Pug schaute sich um und meinte schließlich, allerdings nicht sehr überzeugend: »Ich habe den Weg in mein Zimmer gesucht. Ich muß den falschen Ausgang genommen haben.«
»Der Gästeflügel befindet sich hinter der ersten Tür links in der Speisehalle, junger Herr. Äh… hier entlang ist die Küche. Wünscht Ihr, daß ich Euch den Weg zeige?« Offensichtlich legte der Diener keinen großen Wert darauf, und Pug wünschte sich ebensowenig einen Führer. »Nein, danke, ich finde ihn schon«, sagte er.
Pug kehrte, unbemerkt von den anderen Gästen, an den Tisch zurück. Der Rest des Mahles verging ohne Zwischenfall, wenn man von gelegentlichen merkwürdigen Blicken eines Dieners absah.

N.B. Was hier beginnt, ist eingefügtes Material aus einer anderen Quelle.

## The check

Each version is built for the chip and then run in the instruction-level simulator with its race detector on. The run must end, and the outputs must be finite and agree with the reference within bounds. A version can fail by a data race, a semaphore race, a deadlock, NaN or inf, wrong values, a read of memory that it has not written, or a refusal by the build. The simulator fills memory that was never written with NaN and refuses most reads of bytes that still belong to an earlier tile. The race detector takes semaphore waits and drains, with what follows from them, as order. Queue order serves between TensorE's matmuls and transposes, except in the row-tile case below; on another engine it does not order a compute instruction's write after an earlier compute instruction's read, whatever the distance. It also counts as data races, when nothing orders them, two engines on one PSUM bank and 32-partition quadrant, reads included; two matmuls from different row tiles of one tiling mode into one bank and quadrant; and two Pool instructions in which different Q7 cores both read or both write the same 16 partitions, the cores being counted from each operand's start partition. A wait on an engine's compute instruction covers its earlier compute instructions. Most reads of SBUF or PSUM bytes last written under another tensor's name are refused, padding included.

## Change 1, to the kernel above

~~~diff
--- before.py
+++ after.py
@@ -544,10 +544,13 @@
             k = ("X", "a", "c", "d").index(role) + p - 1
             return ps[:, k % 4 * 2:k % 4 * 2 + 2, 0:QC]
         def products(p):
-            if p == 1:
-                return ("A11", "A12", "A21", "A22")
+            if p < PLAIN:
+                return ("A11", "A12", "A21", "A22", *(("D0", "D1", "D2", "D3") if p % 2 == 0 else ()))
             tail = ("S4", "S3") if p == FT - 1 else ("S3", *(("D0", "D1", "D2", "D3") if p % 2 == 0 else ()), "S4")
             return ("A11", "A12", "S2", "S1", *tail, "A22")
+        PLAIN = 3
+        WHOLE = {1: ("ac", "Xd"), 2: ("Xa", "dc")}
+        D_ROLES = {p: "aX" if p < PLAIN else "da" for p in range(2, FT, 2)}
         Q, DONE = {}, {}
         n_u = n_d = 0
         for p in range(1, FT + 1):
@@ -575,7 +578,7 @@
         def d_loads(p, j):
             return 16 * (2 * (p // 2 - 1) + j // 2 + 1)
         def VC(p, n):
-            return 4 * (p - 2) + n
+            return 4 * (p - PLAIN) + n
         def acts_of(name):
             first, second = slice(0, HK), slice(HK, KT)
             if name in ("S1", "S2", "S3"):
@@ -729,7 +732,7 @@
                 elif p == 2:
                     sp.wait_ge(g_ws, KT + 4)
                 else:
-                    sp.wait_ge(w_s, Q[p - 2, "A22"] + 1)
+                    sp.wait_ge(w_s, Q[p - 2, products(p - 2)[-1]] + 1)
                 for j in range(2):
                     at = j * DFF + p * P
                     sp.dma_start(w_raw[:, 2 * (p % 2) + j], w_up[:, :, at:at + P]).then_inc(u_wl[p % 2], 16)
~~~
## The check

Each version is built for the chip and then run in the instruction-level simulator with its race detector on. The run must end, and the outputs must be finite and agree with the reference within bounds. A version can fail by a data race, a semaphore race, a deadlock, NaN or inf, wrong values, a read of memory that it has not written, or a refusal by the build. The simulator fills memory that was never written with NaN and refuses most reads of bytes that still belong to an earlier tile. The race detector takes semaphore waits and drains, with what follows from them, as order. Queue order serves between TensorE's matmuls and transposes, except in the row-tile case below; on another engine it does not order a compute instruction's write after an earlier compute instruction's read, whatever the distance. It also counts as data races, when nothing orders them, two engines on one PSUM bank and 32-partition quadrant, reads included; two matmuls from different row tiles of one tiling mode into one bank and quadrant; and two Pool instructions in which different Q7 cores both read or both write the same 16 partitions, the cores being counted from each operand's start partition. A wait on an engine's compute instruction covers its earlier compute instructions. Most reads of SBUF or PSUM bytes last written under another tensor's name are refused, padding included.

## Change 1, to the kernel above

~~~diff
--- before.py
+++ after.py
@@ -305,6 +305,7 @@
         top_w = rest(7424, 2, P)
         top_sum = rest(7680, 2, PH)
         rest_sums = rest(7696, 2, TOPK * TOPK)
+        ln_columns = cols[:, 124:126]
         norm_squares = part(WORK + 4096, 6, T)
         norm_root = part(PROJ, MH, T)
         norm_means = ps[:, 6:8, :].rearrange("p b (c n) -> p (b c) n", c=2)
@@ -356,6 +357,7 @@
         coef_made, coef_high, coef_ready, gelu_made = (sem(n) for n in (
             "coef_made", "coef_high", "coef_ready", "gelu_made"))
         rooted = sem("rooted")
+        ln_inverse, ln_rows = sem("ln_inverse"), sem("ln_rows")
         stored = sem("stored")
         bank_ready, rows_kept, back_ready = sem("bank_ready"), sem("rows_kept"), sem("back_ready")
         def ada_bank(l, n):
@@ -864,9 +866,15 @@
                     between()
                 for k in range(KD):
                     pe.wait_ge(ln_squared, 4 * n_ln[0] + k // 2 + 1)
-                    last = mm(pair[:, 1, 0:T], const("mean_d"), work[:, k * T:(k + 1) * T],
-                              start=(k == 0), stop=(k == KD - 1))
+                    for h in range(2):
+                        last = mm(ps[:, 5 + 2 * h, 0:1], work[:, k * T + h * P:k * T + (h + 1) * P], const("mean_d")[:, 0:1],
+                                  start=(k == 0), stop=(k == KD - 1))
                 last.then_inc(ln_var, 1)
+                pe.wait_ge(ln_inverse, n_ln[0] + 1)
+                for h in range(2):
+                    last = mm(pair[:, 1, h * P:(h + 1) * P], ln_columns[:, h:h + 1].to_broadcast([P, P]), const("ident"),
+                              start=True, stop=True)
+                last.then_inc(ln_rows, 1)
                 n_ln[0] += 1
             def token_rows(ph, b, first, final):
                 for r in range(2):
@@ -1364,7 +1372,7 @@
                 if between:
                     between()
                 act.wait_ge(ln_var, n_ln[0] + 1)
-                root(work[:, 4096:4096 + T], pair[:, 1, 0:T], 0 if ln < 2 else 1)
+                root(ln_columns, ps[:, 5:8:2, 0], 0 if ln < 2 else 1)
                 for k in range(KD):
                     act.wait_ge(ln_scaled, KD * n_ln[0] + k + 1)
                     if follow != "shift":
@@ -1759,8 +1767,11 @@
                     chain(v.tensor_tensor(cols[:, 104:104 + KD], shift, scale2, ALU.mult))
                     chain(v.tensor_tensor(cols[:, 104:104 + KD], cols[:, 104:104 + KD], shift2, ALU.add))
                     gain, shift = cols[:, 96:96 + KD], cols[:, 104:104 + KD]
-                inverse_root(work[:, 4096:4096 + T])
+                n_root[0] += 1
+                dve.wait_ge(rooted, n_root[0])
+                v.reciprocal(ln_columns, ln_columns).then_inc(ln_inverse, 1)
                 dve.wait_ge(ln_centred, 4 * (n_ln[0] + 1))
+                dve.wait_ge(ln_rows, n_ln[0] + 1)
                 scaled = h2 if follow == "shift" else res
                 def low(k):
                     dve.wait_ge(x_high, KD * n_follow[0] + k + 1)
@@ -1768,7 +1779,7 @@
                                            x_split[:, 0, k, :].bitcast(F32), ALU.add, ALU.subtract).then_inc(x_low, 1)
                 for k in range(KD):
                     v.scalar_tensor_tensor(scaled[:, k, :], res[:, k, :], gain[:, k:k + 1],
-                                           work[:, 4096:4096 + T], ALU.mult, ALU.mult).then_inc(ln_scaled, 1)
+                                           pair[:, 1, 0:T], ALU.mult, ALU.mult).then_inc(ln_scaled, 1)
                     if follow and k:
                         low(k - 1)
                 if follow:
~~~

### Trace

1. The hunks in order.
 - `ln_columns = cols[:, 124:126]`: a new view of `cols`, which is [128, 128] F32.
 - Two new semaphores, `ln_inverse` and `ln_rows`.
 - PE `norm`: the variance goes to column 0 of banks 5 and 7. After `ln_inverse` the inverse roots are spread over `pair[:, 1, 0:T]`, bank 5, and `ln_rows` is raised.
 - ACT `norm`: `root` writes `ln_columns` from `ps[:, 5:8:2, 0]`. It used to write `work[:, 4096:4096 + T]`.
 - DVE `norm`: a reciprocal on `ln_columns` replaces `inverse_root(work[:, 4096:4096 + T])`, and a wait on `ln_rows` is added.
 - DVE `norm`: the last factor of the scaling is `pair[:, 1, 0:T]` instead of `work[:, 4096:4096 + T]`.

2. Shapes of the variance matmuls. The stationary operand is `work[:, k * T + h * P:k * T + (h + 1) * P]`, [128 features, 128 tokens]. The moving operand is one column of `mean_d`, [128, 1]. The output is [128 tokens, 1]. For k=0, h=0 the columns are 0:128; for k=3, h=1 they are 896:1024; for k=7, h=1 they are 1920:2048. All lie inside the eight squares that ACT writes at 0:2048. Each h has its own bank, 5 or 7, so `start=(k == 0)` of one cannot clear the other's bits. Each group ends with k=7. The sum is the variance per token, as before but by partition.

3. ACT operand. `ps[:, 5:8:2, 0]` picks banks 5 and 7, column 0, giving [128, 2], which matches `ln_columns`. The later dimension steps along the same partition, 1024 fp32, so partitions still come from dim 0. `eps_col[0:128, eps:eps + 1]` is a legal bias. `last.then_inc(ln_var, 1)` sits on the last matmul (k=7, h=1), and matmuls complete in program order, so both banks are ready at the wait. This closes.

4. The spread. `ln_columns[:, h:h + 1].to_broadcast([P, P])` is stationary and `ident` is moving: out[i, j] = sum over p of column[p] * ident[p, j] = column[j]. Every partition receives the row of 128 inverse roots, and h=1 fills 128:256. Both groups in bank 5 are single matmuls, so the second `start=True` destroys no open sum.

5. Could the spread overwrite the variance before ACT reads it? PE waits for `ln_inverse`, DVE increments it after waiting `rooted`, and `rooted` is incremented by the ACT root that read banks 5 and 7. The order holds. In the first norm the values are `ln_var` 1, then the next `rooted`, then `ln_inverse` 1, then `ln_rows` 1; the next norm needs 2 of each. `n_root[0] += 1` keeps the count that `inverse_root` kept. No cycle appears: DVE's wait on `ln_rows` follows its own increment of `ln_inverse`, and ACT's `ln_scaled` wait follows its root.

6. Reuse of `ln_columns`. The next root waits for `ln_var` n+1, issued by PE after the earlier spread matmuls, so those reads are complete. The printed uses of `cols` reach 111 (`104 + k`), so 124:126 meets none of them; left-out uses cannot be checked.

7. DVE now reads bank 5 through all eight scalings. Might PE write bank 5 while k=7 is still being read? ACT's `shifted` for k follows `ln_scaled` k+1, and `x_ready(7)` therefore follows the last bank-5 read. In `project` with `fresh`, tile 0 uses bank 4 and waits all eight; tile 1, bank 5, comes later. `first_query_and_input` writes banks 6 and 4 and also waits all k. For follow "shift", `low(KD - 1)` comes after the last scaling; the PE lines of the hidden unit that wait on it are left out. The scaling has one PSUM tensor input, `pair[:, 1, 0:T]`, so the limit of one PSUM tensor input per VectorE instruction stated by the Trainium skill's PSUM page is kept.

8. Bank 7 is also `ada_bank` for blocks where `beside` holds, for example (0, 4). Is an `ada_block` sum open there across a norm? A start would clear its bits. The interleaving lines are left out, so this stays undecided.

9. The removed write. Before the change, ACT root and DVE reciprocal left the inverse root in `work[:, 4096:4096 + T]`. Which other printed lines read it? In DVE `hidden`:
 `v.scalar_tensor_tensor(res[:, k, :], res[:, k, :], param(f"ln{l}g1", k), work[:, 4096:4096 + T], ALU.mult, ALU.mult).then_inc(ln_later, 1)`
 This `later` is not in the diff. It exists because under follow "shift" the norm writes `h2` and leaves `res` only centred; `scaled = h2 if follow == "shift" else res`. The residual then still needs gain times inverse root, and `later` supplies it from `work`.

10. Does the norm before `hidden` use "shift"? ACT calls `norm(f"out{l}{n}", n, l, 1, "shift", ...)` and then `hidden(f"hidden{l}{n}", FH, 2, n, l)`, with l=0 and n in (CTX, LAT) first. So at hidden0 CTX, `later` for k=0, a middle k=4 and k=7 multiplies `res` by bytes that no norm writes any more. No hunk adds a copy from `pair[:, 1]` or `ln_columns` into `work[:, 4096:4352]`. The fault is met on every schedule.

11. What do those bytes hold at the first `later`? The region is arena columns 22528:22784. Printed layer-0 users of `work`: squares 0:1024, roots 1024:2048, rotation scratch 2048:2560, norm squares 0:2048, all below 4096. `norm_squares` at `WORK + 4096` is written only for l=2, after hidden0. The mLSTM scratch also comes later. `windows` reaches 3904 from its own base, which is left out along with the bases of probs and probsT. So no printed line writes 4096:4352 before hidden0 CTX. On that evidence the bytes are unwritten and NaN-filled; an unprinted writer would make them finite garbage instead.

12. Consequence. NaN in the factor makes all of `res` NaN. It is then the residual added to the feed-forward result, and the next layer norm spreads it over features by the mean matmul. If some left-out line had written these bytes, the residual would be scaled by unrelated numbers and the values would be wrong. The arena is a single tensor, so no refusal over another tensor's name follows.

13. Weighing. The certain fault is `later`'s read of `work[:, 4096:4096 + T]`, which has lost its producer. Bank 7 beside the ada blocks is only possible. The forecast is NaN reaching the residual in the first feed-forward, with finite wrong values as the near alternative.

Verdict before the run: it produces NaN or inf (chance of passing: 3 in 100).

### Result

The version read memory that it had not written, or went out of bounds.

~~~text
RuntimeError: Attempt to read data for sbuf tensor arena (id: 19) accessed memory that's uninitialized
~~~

Als er vom Essen zurückkehrte, fand Pug Kulgan in seinem Zimmer wartend.
Ohne Einleitung erklärte der Magier: »Wir brechen bei Tagesanbruch auf, Pug. Prinz Erland schickt uns weiter nach Rillanon, wo wir den König aufsuchen sollen.«
»Aber warum schickt der Prinz uns« Pug war wütend, denn er hatte Heimweh.
Ehe Kulgan antworten konnte, flog die Tür auf, und Prinz Arutha stürmte herein. Pug war überrascht über den Ausdruck unverhohlenen Zornes auf Aruthas Antlitz.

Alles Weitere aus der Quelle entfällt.